Dr. Daniel Judge: Yes. That’s a great question because tafamidis is a good drug. It works. Because it was allowed—even though it was not allowed for the first year, it was allowed afterwards—it led to some questions, just as you’re asking. Did it have any impact on the study outcomes?

The first number to think about is how many people took tafamidis? Of course, the timing and the duration of exposure to tafamidis are going to vary across the board of patients, and also with some stratification. But when we think about stratification—meaning people in the US had access for the entire study—people in the United Kingdom did not have access to tafamidis, and they were the largest enrolling site, with Julian Gillmore and Marianna Fontana leading that site. So we had to take that into account.

Only 17.5% of people overall, participants, were on tafamidis, and it was biased against us. So 14.9, just about 15% of the acoramidis patients had some exposure to tafamidis versus 22.8% in the placebo group. If tafamidis was having an effect, we’d see it in that placebo group.

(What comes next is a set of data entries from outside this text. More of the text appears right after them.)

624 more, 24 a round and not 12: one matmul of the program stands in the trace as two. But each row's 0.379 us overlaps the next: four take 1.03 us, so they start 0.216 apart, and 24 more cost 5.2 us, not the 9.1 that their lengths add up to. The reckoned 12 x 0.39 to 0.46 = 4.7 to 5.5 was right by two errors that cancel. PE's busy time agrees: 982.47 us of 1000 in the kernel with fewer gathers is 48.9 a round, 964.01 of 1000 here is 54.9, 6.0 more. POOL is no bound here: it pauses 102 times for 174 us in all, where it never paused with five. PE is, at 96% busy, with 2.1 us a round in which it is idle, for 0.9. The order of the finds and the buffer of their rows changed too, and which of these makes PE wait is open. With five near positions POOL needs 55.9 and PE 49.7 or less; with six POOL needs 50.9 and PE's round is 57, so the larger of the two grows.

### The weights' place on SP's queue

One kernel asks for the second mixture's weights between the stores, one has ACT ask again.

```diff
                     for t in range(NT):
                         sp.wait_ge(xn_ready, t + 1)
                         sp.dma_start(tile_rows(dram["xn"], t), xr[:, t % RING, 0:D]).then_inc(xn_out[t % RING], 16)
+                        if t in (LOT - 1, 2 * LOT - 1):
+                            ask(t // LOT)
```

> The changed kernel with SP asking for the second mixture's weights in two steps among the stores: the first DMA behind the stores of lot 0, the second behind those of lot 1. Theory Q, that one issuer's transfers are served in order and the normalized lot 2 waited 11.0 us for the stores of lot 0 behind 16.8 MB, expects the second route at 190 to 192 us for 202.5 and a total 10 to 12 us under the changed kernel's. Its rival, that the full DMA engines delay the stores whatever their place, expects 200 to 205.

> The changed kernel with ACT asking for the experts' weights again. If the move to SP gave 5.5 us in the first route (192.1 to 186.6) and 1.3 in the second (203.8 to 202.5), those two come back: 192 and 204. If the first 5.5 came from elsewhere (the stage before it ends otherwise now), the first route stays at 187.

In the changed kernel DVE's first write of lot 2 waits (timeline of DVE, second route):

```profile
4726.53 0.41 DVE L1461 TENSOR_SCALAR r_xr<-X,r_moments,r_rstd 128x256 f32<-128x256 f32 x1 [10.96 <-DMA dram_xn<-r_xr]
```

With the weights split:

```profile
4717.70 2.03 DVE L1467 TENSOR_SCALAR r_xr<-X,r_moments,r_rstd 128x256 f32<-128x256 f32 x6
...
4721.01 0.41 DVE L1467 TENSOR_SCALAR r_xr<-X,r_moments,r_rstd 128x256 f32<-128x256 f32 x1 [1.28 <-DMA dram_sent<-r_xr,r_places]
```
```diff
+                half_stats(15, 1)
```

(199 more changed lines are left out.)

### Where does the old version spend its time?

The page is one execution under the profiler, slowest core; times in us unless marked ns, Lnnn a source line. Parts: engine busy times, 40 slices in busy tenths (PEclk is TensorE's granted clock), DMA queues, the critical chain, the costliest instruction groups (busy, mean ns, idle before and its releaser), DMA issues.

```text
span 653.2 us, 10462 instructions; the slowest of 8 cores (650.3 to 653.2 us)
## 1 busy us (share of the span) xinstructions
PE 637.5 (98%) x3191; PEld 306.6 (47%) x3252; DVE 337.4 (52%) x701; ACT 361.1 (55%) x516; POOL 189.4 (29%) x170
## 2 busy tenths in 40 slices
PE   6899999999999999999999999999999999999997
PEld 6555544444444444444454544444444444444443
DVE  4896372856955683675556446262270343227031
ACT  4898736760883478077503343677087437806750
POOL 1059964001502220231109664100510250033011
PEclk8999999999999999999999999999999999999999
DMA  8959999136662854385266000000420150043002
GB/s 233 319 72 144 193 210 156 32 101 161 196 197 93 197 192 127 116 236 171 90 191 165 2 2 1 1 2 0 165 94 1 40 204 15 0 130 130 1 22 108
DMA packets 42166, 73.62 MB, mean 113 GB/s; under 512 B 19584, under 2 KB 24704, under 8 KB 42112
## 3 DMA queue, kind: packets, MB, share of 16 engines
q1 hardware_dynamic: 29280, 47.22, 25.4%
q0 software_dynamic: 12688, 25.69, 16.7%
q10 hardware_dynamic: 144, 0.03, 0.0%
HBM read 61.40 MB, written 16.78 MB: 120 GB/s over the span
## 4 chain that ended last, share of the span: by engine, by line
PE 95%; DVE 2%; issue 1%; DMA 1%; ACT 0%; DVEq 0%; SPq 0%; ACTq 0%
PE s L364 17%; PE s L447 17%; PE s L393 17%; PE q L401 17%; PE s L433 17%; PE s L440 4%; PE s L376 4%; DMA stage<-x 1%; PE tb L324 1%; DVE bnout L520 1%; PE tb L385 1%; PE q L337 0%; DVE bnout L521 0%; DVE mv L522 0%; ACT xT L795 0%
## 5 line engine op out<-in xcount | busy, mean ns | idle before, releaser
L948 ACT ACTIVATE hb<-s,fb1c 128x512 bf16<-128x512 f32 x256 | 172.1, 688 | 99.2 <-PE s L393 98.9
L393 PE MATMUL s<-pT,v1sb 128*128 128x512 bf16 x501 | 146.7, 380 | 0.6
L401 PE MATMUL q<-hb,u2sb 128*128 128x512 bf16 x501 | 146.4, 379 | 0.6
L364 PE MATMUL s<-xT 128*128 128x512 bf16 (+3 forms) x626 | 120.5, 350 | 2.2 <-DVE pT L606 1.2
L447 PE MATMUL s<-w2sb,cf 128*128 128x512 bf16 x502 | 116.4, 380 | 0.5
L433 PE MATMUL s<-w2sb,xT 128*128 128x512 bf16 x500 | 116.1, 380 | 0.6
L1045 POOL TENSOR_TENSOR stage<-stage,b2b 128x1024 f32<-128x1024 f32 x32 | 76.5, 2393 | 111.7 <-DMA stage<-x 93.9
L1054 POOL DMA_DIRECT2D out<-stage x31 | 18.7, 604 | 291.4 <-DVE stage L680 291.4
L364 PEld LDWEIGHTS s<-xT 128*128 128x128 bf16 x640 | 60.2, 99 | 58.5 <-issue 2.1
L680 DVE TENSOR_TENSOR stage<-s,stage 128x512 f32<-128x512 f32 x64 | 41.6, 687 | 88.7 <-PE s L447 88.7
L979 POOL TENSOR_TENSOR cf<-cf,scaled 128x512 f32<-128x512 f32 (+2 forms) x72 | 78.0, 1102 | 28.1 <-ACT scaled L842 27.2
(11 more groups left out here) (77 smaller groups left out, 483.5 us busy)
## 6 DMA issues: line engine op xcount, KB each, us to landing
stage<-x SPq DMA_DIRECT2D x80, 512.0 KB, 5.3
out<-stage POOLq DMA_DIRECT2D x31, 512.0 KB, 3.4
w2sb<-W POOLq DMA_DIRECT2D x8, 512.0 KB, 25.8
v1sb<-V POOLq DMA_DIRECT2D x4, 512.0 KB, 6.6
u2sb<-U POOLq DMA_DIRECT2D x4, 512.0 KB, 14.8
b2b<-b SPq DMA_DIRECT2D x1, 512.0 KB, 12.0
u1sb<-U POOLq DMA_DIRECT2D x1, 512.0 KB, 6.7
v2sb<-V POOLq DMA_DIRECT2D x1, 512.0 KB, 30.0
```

Well, you mentioned the primary analysis being this Finkelstein-Schoenfeld method, and that’s a hierarchical win ratio. We start with the first hierarchy or first stratum, and that’s all-cause mortality. If you die during the study, you’re worse off than if you’re alive. If you die sooner, you’re worse than if you’re living or die later in the study. That’s the first overall comparison. That was a small percentage of participants who met their win ratio on that basis.

CV [cardiovascular] hospitalizations were next, and we did the overall burden of CV hospitalization, not the time to first event. If you’re hospitalized twice, it’s worse than if you’re hospitalized once. If you’re not hospitalized, of course, that’s better. But we were able later to show in a more traditional analysis, a Kaplan-Meier analysis, that time to first event was also less, particularly for those two hard end points.

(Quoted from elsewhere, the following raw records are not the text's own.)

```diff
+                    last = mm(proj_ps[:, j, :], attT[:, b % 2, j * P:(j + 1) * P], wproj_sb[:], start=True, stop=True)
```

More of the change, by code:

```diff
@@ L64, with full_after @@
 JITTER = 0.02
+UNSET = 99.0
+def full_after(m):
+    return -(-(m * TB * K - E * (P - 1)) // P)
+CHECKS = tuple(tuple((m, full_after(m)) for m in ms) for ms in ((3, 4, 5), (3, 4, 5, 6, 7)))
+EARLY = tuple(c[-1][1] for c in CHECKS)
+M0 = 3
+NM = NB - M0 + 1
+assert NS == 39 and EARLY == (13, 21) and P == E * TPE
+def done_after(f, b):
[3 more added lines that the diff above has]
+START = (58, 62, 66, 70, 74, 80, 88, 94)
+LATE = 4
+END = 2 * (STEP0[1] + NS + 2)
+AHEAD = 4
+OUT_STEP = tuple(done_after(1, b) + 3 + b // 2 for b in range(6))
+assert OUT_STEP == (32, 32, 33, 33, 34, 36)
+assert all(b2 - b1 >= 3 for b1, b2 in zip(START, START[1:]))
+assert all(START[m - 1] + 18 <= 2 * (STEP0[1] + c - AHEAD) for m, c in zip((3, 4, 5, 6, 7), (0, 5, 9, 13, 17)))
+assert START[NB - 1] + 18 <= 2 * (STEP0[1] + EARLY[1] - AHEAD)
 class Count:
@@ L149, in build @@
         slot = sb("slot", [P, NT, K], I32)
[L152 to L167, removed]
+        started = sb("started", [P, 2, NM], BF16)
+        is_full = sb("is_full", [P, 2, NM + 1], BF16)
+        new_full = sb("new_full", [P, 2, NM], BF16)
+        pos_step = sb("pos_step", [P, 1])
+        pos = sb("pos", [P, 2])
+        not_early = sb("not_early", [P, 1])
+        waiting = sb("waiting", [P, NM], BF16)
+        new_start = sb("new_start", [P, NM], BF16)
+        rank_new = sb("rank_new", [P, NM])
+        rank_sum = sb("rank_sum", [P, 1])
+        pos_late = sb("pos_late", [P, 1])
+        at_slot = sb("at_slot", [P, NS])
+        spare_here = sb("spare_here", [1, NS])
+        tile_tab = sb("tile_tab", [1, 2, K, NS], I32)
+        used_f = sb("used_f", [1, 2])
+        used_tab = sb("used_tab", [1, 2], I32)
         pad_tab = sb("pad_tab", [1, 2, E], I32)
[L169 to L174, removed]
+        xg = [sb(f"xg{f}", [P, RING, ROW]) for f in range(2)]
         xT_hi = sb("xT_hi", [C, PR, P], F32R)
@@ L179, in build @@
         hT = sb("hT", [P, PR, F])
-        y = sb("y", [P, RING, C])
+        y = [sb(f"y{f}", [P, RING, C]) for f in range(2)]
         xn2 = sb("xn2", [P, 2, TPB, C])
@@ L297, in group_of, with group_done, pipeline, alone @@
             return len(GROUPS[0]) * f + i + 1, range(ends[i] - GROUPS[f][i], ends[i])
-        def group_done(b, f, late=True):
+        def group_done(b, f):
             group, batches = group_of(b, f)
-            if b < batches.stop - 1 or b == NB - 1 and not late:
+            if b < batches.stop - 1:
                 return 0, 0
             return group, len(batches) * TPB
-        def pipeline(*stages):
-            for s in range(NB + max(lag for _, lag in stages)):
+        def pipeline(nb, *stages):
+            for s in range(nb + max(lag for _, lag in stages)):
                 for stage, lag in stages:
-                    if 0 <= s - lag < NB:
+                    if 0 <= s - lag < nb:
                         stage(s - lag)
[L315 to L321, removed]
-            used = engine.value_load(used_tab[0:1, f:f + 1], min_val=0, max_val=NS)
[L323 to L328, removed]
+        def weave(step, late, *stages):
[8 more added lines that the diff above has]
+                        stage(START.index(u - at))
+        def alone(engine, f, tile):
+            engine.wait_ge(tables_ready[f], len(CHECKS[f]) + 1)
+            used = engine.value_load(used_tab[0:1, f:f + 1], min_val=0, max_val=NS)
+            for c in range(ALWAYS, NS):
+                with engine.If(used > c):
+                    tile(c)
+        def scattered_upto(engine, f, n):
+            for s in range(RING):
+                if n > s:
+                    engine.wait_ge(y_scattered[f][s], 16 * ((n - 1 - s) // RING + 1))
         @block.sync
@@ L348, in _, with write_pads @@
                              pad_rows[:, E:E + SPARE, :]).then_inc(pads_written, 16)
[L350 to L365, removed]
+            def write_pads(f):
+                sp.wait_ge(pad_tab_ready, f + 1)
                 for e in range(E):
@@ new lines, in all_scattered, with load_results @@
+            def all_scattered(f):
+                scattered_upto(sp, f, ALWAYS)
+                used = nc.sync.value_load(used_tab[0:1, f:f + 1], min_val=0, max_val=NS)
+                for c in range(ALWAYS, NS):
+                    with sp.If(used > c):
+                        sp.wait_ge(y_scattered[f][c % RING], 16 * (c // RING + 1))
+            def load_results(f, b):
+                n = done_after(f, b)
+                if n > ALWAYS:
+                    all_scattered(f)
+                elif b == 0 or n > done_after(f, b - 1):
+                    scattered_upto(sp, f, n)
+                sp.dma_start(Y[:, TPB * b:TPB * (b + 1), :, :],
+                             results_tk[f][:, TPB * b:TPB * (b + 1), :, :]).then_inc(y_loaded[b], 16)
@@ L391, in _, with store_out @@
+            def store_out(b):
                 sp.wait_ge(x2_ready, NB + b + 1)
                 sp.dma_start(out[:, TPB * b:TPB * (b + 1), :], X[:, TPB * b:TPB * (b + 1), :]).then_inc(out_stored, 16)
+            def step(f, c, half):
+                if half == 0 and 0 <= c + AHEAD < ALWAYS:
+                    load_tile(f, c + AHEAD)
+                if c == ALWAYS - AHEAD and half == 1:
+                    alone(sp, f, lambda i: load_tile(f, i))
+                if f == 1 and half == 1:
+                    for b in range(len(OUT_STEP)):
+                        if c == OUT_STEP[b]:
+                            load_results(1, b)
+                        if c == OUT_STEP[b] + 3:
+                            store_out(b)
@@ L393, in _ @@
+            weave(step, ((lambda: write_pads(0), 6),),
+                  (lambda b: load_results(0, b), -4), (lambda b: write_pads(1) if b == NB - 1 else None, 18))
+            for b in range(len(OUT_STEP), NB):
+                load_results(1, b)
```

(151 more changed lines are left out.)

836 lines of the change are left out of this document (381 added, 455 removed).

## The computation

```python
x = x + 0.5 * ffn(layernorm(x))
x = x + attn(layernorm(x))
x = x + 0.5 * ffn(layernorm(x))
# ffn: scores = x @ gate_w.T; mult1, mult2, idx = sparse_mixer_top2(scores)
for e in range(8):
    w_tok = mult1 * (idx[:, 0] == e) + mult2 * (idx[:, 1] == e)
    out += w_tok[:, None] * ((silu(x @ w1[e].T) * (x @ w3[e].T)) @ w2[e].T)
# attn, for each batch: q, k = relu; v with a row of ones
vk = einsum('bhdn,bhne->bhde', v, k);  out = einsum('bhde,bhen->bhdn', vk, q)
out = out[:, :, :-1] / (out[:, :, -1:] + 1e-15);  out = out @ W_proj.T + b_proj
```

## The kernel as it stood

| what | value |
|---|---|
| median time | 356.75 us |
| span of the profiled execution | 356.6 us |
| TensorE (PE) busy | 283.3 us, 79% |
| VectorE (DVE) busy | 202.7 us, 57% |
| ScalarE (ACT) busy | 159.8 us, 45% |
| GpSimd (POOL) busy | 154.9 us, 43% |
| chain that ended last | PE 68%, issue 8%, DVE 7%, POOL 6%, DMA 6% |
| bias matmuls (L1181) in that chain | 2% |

Now, the third stratum was change in NT-proBNP [N-terminal pro-brain natriuretic peptide], and we all know that’s something that bounces around a bit. We said it has to be a 500-point difference for it to count as a win ratio for comparison in the primary analysis. Then the fourth was change in [the] 6-minute walk test distance. All of them led to some contribution to the outcome, but the predominant, in fact overall, more than half of the ties were broken in the first two strata, the hard end points.

Well, back to the tafamidis question. We used two different methods to say, “Did tafamidis have a role?” The first was to say, “Anybody who took tafamidis, let’s just cross them off altogether.” The second way to do it was to say, “Any event that happened after someone started tafamidis, we’ll just censor it right there.” If they were hospitalized three or four times and then they got tafamidis, anything after that would not be counted, but anything prior to that would be counted. In both of those different methods, we were able to see no change at all in the outcome, the primary outcome, the Finkelstein-Schoenfeld method, showing great improvement of outcomes with acoramidis versus placebo.